舒全斌想了想,觉得在理。
……
夜色渐深,繁星点点之下,一队人马悄然地靠近密林,一条条身影犹如鬼魅在林中穿梭,快速而无声。
“主子,咱该走了。”庄子里,下属在一旁催促道。
黑虎四平八稳地坐在堂中,丝毫起身的意思也没有:“不急。”
庄子外头,越来越多的人在悄然靠近。下属越来越着急:“再不走就要走不掉了。”
黑虎面无表情,抬眼看了他一眼:“你竟如此之急,那便依你的就上路,带路。”
下属应了,连忙回身朝那幽暗的院中走去。庄子内早已熄掉了灯火,仅剩了堂中那一豆油灯,黑虎起身时将那一豆光亮也给熄灭了。
庄子里的人大部分是黑风寨带过去的,他们所知道的不过是二当家带着大家伙退守此处,躲避官兵的围剿。
所以当官兵围剿上来时,在他们的脑海中仅仅是简单的贼与兵的较量。除了奋力自保也没啥别的想法。
外面想起了刀兵相见的叮叮当当声,不时夹杂着山匪们此起彼伏的逃窜声和撕心裂肺的哭喊声。

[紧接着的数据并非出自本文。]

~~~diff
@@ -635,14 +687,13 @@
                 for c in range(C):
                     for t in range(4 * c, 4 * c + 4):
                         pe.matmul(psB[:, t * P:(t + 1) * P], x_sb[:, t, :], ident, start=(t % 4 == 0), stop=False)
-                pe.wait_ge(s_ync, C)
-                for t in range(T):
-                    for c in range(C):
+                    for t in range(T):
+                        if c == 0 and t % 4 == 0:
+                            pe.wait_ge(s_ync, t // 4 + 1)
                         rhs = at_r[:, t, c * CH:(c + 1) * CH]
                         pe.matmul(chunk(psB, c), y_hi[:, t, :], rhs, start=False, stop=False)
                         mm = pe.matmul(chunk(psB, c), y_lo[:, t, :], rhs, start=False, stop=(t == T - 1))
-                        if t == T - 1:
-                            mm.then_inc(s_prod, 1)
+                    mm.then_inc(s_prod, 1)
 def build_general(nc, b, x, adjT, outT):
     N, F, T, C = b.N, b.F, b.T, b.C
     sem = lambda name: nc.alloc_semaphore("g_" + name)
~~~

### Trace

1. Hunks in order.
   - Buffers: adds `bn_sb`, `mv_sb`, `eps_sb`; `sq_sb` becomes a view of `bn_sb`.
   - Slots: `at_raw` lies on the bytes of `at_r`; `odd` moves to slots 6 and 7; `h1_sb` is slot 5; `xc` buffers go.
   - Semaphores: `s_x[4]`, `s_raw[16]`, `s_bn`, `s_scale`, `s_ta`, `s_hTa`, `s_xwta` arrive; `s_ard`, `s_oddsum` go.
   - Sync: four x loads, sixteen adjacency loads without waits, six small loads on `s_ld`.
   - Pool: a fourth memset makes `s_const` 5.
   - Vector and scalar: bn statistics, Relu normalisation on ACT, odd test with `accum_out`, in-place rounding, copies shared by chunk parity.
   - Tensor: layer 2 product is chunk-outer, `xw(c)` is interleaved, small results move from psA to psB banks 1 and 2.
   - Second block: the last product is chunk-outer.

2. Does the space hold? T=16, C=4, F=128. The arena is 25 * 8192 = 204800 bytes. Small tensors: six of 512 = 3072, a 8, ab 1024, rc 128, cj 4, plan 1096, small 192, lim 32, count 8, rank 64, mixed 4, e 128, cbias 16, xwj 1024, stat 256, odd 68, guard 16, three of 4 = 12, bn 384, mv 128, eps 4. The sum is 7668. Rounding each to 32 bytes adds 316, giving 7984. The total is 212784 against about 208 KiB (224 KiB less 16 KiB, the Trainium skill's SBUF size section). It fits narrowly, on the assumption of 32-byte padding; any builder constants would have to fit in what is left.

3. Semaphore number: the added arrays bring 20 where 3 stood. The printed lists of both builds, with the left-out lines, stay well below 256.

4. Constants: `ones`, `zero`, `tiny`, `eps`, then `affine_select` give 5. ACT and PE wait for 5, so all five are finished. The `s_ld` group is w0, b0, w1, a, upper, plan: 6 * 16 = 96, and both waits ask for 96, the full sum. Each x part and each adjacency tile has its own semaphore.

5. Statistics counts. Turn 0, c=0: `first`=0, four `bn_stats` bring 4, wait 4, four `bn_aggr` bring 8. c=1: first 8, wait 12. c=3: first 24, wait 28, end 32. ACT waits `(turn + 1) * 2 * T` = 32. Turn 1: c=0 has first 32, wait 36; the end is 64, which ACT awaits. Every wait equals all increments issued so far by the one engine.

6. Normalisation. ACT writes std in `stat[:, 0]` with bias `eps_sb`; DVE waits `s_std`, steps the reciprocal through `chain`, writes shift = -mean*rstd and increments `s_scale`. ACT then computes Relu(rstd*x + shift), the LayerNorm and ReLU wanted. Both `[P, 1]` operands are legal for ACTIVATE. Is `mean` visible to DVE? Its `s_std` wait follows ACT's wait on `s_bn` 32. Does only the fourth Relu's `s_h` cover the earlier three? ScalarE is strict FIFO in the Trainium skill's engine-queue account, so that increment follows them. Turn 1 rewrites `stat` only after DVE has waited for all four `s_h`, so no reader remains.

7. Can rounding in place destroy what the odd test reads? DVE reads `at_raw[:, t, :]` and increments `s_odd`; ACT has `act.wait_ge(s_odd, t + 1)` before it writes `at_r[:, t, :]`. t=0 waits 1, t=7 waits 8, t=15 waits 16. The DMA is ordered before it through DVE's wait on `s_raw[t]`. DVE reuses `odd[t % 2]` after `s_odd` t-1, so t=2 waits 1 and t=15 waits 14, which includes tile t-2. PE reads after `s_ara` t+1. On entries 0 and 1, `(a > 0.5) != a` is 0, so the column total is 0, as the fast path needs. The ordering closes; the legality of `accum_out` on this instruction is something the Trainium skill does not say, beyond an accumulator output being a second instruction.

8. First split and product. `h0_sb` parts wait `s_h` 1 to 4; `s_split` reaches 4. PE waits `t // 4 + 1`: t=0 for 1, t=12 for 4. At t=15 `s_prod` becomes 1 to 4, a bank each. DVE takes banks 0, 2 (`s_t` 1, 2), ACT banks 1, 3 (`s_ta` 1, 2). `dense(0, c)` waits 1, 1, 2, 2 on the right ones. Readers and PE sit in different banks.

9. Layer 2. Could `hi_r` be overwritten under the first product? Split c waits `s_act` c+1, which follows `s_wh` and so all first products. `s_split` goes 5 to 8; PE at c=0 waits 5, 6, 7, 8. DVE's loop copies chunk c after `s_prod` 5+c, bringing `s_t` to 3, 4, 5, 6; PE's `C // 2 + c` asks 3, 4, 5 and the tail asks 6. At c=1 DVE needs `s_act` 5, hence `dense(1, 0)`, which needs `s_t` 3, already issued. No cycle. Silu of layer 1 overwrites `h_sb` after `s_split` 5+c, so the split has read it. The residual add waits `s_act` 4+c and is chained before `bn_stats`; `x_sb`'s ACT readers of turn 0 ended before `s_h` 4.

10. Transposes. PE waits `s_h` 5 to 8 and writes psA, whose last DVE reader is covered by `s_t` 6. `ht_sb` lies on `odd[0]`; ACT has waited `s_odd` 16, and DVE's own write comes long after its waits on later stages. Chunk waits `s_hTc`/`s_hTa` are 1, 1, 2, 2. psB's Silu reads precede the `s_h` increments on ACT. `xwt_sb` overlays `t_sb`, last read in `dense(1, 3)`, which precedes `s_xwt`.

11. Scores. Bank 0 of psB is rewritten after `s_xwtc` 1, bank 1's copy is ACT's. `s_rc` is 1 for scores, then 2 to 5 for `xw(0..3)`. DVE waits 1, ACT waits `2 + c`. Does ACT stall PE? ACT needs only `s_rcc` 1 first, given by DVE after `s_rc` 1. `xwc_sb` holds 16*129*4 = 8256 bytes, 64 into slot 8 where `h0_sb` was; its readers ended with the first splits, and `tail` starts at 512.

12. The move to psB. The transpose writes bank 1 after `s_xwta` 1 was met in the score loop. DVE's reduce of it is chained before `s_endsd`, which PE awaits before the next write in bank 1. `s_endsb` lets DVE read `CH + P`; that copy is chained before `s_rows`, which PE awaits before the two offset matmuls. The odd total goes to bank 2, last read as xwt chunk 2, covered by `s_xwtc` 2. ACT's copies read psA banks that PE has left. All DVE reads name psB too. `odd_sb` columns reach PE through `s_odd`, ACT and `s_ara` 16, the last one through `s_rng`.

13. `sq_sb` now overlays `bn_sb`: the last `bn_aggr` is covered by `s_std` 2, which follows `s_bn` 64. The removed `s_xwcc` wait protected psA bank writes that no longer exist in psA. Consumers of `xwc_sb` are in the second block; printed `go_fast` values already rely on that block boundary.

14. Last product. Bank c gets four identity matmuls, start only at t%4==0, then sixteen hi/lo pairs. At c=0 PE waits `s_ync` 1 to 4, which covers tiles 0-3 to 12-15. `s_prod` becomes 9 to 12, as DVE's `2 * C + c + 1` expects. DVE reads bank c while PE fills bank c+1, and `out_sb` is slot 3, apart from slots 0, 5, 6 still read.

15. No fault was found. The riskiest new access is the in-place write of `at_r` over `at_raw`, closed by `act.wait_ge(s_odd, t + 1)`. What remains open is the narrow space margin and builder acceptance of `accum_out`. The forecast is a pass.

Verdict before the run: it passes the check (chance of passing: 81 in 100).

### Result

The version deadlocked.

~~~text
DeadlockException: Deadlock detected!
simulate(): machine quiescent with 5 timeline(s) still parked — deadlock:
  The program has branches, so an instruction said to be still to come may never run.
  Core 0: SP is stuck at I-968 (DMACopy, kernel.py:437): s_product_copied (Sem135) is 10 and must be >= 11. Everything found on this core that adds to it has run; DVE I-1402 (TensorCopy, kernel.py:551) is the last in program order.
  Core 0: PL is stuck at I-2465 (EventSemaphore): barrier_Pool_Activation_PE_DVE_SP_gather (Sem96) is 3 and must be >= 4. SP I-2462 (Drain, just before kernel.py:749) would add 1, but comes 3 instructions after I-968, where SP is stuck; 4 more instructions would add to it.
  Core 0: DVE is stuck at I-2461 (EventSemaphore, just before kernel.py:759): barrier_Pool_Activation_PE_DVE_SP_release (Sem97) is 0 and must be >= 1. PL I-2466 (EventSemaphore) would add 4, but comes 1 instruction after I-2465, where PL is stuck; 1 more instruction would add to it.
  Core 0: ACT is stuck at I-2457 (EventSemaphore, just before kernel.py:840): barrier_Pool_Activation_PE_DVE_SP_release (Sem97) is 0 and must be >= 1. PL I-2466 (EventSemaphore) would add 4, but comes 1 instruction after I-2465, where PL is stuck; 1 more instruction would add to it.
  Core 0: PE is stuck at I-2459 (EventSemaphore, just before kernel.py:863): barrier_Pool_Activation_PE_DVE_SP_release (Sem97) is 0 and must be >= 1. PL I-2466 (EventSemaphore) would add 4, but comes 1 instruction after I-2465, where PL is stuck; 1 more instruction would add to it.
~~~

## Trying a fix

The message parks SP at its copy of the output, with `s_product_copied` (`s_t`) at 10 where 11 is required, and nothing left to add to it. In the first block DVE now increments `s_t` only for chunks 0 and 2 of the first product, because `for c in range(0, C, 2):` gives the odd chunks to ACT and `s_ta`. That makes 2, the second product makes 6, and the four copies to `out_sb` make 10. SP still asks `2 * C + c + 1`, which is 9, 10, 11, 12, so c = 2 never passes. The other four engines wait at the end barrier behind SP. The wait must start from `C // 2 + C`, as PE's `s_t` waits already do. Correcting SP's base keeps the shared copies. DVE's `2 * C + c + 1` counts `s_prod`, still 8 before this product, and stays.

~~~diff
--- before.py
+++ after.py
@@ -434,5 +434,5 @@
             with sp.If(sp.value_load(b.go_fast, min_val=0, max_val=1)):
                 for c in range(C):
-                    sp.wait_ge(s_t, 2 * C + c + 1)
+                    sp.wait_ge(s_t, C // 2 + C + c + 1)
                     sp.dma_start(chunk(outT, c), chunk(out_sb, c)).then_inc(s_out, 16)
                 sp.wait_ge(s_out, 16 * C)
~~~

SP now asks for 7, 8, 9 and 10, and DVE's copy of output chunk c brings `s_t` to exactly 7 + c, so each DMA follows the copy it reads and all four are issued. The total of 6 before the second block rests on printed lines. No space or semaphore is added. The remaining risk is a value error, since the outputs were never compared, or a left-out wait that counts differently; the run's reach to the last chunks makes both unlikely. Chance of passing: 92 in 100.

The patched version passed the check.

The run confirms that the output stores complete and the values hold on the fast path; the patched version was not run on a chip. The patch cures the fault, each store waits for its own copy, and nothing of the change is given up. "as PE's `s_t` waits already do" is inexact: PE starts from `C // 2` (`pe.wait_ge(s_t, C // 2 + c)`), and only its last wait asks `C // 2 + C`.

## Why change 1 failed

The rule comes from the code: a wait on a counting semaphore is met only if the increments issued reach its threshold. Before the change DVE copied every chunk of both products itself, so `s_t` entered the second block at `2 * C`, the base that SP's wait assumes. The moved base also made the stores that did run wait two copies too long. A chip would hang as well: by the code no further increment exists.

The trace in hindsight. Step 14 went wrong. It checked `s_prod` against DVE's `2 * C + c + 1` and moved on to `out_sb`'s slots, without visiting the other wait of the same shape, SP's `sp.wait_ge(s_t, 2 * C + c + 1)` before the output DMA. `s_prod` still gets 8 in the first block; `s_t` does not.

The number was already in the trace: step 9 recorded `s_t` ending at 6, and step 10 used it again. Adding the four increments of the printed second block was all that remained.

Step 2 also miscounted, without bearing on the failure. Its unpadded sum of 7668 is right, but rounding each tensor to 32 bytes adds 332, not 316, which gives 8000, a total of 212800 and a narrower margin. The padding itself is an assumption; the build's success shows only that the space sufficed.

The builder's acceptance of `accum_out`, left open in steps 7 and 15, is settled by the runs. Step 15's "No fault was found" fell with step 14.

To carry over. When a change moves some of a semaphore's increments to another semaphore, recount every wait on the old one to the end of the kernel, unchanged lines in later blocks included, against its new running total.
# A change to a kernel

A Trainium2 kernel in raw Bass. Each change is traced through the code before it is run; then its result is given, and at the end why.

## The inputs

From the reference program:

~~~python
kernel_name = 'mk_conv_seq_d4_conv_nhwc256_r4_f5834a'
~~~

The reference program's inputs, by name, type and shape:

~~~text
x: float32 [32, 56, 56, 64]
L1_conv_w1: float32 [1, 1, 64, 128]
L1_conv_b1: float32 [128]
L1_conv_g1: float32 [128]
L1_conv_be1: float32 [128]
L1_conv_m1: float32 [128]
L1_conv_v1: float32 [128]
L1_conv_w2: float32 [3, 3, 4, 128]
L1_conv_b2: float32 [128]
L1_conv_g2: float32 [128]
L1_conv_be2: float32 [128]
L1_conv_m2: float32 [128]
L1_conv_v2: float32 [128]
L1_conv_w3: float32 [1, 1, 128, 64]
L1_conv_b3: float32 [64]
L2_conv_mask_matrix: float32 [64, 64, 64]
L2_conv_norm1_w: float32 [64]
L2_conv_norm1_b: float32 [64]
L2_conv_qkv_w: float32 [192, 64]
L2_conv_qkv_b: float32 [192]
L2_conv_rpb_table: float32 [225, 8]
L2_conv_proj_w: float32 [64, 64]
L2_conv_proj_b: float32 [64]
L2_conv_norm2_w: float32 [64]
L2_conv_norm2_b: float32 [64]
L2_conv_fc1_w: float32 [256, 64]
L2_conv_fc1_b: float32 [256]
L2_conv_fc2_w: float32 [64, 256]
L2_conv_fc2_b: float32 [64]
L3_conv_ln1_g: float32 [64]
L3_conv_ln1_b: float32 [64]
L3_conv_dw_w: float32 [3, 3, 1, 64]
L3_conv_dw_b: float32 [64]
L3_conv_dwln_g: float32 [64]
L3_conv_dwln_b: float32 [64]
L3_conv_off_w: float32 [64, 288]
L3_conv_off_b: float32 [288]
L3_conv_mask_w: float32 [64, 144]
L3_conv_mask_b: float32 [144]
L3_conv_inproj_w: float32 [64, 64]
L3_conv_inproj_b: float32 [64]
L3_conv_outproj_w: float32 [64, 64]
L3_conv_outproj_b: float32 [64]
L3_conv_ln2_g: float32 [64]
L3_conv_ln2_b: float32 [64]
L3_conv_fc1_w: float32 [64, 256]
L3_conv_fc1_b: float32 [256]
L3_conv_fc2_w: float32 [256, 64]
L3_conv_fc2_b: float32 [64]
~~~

下属抽出钢刀护在身前,声音战战发抖:“他们要打进来了,怎么办?”
黑虎在他身后,将一只手搭上他的肩头,拍了拍,用北胡话轻声道:“别惊慌,很快就过去了。”
下属抹了把脸,讷讷地点了点头。
不过个把时辰,庄子就攻破了。
火把熊熊燃起,湛流云带着人进了庄子。
走在前头的将士回禀:“小王爷,黑虎他,死了。”
“死了?”湛流云微微一愣,“在哪儿,带我去看看。”
随着将士穿过前院,来到了厅堂。
厅堂前边的院子里躺着一个人,一身黑衣黑袍。
南宫敏本能地往后一跳,旋即想起自己现在是身穿铠甲的将军,连忙稳住心神,让自己的声音听得没那么颤抖,问:“死了吗?”
去探鼻息的将士回答:“死了,透透的。”
显然人刚死没多久,胸口的血洞还在冒着血,在身下淌成一地的红,火把照耀之下,有些触目。